И тут они услышали крик. Девичий, испуганный, внезапно резко прервавшийся.
– Дева в беде!
Ривен выхватил из руки Джинкса горящую палку и понесся по тропе.
Джинкс посмотрел-посмотрел, как тускнеет в сумерках огонек, вздохнул и побежал следом.

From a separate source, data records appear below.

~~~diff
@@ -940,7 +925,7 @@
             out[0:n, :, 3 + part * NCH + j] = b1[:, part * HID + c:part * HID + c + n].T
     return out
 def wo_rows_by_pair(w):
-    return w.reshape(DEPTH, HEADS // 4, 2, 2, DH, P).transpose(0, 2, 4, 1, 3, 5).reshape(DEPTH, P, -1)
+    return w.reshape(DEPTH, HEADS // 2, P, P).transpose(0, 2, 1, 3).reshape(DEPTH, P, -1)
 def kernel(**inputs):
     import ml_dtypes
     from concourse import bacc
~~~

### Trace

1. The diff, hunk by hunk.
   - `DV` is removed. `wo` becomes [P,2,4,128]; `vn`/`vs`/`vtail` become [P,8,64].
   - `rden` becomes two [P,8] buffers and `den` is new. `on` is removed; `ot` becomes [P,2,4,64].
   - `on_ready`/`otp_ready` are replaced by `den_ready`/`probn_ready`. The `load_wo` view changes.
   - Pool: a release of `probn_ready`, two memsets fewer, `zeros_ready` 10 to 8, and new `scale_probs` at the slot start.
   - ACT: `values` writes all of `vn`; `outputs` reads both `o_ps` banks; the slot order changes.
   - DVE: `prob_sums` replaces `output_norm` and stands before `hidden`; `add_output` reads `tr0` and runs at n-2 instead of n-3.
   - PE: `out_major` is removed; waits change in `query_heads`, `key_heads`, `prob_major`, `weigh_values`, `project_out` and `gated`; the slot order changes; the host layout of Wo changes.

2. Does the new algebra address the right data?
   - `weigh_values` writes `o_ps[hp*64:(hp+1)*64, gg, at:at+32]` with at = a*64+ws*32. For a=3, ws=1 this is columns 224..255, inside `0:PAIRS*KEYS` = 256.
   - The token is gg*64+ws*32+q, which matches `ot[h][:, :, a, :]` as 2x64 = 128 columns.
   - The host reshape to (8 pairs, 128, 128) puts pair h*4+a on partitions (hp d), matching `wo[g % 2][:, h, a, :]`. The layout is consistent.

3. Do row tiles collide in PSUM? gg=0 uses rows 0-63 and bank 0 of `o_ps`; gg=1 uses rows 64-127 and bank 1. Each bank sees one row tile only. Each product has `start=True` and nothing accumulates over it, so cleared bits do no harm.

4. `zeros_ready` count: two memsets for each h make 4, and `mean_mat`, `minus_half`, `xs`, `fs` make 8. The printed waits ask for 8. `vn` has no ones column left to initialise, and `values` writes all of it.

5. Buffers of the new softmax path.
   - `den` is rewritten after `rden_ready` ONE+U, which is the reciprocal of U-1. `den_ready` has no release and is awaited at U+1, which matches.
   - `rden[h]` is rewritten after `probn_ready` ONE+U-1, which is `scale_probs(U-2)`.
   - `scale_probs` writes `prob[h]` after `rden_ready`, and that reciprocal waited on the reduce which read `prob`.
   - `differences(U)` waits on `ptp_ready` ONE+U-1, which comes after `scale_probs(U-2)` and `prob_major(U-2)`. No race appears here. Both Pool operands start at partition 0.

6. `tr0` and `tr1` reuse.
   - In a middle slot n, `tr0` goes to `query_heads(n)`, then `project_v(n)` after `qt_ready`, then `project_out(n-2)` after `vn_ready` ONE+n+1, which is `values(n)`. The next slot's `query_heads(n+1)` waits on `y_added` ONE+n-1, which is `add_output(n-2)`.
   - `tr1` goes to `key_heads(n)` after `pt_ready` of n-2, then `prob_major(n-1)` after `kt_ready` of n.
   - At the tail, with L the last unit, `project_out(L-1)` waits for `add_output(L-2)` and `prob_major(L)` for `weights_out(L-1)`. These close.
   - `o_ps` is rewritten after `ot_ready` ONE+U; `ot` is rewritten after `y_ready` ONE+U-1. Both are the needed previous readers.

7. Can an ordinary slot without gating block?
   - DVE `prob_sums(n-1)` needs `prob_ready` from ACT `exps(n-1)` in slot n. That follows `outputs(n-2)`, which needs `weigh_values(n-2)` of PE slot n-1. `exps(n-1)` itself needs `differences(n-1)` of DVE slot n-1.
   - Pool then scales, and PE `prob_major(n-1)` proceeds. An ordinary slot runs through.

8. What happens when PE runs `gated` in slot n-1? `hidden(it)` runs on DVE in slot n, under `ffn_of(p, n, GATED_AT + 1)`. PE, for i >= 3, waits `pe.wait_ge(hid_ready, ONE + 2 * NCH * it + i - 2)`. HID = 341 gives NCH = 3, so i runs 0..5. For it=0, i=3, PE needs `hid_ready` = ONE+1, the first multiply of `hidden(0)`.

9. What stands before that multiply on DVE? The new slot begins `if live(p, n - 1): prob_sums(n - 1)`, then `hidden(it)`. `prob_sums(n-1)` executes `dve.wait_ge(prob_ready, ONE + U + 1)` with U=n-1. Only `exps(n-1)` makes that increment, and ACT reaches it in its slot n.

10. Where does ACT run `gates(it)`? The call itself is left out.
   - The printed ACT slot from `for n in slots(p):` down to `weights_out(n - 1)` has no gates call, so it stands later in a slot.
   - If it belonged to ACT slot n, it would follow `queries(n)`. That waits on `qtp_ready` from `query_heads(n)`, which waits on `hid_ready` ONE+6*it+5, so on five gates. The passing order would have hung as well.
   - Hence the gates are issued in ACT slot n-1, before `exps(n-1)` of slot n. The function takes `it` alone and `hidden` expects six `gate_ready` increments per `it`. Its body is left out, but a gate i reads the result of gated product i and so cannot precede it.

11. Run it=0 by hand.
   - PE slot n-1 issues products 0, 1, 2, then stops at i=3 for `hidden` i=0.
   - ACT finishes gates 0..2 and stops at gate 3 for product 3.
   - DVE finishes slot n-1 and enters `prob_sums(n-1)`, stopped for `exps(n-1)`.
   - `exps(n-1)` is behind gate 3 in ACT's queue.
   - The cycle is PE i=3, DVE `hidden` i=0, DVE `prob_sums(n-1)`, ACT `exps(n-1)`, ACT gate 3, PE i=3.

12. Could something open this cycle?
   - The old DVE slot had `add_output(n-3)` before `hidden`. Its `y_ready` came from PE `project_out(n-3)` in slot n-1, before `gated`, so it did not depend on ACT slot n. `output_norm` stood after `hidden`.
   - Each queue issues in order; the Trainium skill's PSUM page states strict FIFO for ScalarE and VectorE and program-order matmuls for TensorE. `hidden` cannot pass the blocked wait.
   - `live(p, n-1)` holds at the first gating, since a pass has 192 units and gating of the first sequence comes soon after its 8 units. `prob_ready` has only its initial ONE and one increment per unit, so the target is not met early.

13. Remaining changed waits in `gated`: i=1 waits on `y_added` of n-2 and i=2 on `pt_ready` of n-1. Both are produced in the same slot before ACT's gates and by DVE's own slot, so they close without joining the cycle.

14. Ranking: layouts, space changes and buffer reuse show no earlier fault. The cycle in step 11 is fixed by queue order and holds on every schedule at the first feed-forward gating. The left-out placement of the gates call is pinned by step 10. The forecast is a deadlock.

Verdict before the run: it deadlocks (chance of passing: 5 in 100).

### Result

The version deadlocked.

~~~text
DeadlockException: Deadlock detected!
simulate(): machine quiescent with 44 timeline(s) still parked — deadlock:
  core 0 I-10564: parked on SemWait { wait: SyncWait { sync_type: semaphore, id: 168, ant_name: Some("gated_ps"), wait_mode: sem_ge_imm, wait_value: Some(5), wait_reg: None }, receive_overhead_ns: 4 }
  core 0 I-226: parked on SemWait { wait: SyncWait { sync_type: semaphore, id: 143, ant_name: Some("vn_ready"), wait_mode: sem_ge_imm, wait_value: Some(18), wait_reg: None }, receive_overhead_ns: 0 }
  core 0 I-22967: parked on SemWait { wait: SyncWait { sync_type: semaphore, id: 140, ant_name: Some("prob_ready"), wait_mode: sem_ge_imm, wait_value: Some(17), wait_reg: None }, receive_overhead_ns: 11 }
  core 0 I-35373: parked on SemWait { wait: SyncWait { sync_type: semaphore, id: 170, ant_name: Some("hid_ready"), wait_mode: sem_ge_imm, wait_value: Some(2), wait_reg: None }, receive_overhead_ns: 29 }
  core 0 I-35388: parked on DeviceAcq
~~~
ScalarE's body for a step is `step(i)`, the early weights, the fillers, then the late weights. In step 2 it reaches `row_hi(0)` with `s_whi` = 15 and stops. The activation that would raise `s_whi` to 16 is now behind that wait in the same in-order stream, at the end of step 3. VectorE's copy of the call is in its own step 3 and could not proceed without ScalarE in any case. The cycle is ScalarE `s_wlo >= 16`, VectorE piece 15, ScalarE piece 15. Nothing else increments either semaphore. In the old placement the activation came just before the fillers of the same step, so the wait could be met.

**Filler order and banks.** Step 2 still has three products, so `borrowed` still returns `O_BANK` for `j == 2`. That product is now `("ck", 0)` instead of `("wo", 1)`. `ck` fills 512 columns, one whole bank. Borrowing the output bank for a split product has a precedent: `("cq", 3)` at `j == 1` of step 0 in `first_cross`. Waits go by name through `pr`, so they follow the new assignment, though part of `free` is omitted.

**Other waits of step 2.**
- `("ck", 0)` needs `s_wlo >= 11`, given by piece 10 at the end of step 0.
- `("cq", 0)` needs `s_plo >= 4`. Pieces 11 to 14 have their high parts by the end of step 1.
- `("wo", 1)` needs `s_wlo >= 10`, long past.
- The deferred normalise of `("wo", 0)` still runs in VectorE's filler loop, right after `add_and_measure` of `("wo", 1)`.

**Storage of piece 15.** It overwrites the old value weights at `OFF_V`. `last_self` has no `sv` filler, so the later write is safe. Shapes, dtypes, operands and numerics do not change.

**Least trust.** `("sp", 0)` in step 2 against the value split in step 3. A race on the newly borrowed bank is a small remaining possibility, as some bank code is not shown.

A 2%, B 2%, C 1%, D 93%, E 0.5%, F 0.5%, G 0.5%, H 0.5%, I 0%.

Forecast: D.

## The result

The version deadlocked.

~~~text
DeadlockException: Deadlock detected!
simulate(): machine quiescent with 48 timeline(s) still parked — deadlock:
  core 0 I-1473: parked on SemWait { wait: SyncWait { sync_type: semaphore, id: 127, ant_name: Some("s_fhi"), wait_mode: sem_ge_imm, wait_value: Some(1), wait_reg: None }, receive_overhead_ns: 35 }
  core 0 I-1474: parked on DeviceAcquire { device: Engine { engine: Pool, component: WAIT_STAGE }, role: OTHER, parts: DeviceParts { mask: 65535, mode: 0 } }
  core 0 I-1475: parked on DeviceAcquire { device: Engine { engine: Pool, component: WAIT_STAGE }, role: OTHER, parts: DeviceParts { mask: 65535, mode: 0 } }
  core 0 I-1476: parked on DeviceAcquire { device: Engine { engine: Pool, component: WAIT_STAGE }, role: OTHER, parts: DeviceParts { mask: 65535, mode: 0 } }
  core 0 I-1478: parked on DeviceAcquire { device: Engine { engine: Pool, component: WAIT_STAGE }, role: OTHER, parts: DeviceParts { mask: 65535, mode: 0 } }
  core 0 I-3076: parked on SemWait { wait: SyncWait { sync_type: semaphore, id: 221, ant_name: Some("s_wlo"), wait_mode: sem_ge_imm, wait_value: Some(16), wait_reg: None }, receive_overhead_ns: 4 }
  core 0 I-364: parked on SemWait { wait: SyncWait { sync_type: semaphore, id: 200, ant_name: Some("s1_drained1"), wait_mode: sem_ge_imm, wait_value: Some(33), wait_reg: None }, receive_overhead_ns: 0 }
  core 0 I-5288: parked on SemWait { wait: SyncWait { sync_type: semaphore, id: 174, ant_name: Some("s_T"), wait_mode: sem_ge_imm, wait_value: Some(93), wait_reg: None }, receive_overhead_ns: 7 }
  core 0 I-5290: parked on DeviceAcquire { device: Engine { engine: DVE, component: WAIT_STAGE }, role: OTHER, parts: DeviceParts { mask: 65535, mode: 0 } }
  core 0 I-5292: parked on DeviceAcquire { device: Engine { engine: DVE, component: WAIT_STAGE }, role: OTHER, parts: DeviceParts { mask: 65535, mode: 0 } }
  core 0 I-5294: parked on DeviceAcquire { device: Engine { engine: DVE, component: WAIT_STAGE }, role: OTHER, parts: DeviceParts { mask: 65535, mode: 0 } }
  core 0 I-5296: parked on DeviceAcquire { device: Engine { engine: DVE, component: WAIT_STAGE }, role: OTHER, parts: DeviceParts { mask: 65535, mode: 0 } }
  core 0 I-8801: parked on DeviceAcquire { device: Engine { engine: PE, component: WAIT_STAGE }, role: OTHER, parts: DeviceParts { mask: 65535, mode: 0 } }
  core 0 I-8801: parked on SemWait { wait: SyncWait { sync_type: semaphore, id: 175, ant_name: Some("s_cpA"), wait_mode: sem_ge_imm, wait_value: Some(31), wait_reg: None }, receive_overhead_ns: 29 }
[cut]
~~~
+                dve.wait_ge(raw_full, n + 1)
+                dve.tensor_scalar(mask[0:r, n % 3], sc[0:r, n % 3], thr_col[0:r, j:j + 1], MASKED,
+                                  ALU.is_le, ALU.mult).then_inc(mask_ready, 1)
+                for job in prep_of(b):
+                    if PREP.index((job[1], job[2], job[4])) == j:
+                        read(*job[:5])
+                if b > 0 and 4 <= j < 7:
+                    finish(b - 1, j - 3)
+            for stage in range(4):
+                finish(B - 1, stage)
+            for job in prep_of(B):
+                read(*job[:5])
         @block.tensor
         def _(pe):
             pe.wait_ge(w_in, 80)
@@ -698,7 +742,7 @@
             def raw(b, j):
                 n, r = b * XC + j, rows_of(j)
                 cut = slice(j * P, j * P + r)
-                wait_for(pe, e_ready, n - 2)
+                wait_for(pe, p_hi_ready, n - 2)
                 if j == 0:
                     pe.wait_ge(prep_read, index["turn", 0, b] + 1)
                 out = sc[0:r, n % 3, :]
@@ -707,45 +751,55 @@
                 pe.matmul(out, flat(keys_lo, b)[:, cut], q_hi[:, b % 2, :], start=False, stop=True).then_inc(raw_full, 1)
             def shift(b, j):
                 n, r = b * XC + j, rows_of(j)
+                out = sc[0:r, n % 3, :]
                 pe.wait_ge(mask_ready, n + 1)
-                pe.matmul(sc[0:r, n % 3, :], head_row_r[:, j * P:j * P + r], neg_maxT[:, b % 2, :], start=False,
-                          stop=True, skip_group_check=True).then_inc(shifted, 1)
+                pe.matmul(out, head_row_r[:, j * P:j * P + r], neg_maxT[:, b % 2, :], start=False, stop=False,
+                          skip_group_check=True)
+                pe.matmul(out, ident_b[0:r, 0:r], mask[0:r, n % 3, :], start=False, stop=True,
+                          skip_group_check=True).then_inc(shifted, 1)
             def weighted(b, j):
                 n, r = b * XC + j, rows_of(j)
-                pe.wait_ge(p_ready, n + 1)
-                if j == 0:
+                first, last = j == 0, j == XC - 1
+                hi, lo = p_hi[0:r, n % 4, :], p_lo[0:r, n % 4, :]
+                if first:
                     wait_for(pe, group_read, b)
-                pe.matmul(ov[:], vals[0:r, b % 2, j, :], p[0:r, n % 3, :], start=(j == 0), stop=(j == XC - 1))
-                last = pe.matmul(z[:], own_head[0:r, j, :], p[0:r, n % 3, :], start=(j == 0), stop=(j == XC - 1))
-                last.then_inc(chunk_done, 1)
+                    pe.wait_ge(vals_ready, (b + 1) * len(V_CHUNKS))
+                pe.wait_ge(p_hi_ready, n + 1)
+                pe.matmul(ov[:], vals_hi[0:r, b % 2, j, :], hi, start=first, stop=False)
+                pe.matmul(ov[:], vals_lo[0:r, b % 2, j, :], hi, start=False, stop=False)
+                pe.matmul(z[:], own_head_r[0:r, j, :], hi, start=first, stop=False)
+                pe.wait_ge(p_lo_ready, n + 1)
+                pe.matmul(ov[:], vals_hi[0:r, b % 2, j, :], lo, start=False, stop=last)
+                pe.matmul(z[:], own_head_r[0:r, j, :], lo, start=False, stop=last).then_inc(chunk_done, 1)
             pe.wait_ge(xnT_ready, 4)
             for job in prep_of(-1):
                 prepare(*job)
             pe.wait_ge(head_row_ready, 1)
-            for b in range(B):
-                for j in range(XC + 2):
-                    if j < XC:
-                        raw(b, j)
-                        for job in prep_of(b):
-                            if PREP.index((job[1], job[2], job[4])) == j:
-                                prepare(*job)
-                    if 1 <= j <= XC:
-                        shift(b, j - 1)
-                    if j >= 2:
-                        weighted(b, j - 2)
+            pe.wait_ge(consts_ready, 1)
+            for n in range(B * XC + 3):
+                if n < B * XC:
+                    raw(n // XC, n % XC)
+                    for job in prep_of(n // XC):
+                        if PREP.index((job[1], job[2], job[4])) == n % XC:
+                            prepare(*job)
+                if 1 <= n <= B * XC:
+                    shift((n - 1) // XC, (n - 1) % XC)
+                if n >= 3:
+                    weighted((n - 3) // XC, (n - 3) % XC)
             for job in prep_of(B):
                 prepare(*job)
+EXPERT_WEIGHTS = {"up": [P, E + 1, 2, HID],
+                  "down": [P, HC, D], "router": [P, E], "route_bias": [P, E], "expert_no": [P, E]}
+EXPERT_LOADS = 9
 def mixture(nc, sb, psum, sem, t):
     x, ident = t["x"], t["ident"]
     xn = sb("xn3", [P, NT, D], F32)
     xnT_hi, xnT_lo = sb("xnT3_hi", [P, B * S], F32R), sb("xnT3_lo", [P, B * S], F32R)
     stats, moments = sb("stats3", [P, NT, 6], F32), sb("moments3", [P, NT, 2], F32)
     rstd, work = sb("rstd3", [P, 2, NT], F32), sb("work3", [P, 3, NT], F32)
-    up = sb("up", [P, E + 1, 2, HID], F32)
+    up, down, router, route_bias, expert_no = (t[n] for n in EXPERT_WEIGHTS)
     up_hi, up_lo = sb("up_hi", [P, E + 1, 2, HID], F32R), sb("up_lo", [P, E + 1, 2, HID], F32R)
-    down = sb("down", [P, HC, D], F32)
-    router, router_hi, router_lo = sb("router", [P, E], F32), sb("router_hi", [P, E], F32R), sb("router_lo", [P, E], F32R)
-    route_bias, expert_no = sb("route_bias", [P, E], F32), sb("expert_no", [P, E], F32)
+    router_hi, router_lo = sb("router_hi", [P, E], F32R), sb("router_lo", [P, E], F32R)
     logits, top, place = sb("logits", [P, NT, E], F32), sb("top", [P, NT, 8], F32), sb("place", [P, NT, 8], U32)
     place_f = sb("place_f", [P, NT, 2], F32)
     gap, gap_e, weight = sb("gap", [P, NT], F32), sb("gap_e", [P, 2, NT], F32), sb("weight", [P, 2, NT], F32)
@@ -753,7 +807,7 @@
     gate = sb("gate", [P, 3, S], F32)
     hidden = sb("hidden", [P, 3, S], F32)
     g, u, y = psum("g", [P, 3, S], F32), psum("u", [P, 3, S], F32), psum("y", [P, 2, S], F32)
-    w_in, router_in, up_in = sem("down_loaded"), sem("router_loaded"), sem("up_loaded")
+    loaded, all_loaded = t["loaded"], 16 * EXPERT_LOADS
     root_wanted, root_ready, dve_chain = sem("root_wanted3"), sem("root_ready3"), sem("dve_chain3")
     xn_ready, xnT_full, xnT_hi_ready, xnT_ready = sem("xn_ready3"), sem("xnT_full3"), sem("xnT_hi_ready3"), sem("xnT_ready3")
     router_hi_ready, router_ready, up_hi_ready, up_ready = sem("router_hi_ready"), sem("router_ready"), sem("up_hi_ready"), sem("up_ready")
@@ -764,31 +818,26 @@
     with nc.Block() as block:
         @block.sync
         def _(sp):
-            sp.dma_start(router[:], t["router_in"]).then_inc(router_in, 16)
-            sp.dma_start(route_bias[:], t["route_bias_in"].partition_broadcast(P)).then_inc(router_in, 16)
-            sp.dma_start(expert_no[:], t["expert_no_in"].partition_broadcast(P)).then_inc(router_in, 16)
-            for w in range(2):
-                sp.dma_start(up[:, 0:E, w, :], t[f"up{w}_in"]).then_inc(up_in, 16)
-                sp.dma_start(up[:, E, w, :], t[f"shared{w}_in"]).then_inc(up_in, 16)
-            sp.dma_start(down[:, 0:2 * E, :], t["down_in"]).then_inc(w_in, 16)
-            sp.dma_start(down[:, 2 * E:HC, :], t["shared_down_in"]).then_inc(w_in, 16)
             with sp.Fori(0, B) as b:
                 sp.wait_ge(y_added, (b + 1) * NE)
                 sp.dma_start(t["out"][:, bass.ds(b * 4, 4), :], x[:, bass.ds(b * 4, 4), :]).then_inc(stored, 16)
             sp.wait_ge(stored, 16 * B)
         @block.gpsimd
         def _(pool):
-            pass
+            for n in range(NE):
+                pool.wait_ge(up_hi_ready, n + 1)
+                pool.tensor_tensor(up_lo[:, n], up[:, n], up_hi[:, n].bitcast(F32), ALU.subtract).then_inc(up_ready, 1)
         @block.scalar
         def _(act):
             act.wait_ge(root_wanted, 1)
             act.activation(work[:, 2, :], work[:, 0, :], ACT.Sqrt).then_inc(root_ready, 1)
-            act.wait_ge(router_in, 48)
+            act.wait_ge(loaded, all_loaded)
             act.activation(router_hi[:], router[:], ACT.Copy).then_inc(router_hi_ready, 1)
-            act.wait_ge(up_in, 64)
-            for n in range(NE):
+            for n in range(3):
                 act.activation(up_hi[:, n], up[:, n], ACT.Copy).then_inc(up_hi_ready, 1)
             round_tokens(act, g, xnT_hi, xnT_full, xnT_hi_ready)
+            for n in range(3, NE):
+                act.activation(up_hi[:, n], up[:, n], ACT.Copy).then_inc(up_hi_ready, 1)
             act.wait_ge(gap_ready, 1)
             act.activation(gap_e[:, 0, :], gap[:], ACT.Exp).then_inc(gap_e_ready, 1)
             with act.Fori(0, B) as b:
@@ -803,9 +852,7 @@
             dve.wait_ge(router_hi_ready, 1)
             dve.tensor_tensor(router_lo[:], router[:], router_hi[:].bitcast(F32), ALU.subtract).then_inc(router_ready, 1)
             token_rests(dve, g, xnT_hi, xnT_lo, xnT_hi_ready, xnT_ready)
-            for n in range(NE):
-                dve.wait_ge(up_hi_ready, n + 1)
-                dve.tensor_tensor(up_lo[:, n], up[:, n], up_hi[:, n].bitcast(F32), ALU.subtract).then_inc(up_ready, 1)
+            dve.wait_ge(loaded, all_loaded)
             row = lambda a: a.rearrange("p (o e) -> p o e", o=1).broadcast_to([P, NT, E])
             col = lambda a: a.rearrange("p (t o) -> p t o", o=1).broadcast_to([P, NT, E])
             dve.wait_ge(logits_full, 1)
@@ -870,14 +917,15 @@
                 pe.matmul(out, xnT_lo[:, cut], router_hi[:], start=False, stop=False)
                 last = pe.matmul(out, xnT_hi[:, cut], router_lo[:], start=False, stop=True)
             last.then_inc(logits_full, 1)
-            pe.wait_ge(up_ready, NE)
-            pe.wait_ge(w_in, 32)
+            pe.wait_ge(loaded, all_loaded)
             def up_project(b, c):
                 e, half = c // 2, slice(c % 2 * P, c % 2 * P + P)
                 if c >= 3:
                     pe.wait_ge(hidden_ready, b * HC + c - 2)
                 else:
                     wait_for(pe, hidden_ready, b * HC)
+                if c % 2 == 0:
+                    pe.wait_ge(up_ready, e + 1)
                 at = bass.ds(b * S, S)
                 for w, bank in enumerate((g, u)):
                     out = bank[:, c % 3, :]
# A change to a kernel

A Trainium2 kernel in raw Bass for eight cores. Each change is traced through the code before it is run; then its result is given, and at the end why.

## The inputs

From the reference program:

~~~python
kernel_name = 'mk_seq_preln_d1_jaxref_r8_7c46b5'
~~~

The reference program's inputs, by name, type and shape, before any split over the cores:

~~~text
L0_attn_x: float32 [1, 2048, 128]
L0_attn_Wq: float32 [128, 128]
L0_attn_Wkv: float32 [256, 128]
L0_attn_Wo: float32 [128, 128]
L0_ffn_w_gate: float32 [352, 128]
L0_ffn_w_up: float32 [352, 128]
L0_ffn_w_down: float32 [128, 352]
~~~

И скоро увидел стаю волков – их было так много, что тьма так и кипела. Кричавшей девы – ни слуху, ни духу, а вот Ривена волки уже окружили. Он отмахивался от них горевшей палкой и вопил: «Назад, зверье! Подите прочь!» А неподалеку несколько больших серых летучих существ, хлопая крыльями, атаковали огромную тварь – какую, Джинкс толком не разглядел. Воздух был наполнен воем, лаем, рыком, запахом крови и грязного меха.
– Джинкс! Ко мне! – закричал Ривен.
Джинкс лихорадочно заозирался в поисках чего-нибудь пригодного для изготовления факела. Увидел на одном из деревьев сухую ветку, мысленно извинился, постаравшись, чтобы получилось погромче, отломил ее и поджег. Затем, размахивая слепящим, потрескивающим факелом, постарался пробиться к Ривену, который, как невольно подумал Джинкс, его помощи вообще-то не заслуживал.
Волки наседали, однако огонь заставил их расступиться, и Джинксу удалось приблизиться к своему обидчику. Теперь они стояли спина к спине, окруженные волками.
– Ладно, вот он я, пришел «к тебе». Что дальше? – Джинкс старался подпустить в свой голос побольше сарказма: так говорил бы Симон, попади он в подобные обстоятельства.
– Может быть, если каждый из нас двинется вперед, размахивая факелом…
– Они отступят, а когда мы разойдемся достаточно далеко, окружат каждого, и вскорости никакого «к тебе» больше не будет.
– Да, верно. Ну, ты ведь умеешь волшебством зажигать огонь?
– Ты сам видел.
– А волков поджечь можешь?
– Нет! – ответил Джинкс. – То есть могу, но это слишком жестоко.
Ривен сердито фыркнул.
– Что ж, если ты этого не сделаешь, они, готов поклясться, слишком жестоко поступят с нами.
Джинкс быстро обдумал предложение Ривена. Представил себе, как волки бегут от огня, но убежать, сколько ни стараются, не могут. Представил смрад горящего меха, и волчьего мяса, и… нет! Да они еще и деревья могут поджечь, а этого Урвальд никогда не простит.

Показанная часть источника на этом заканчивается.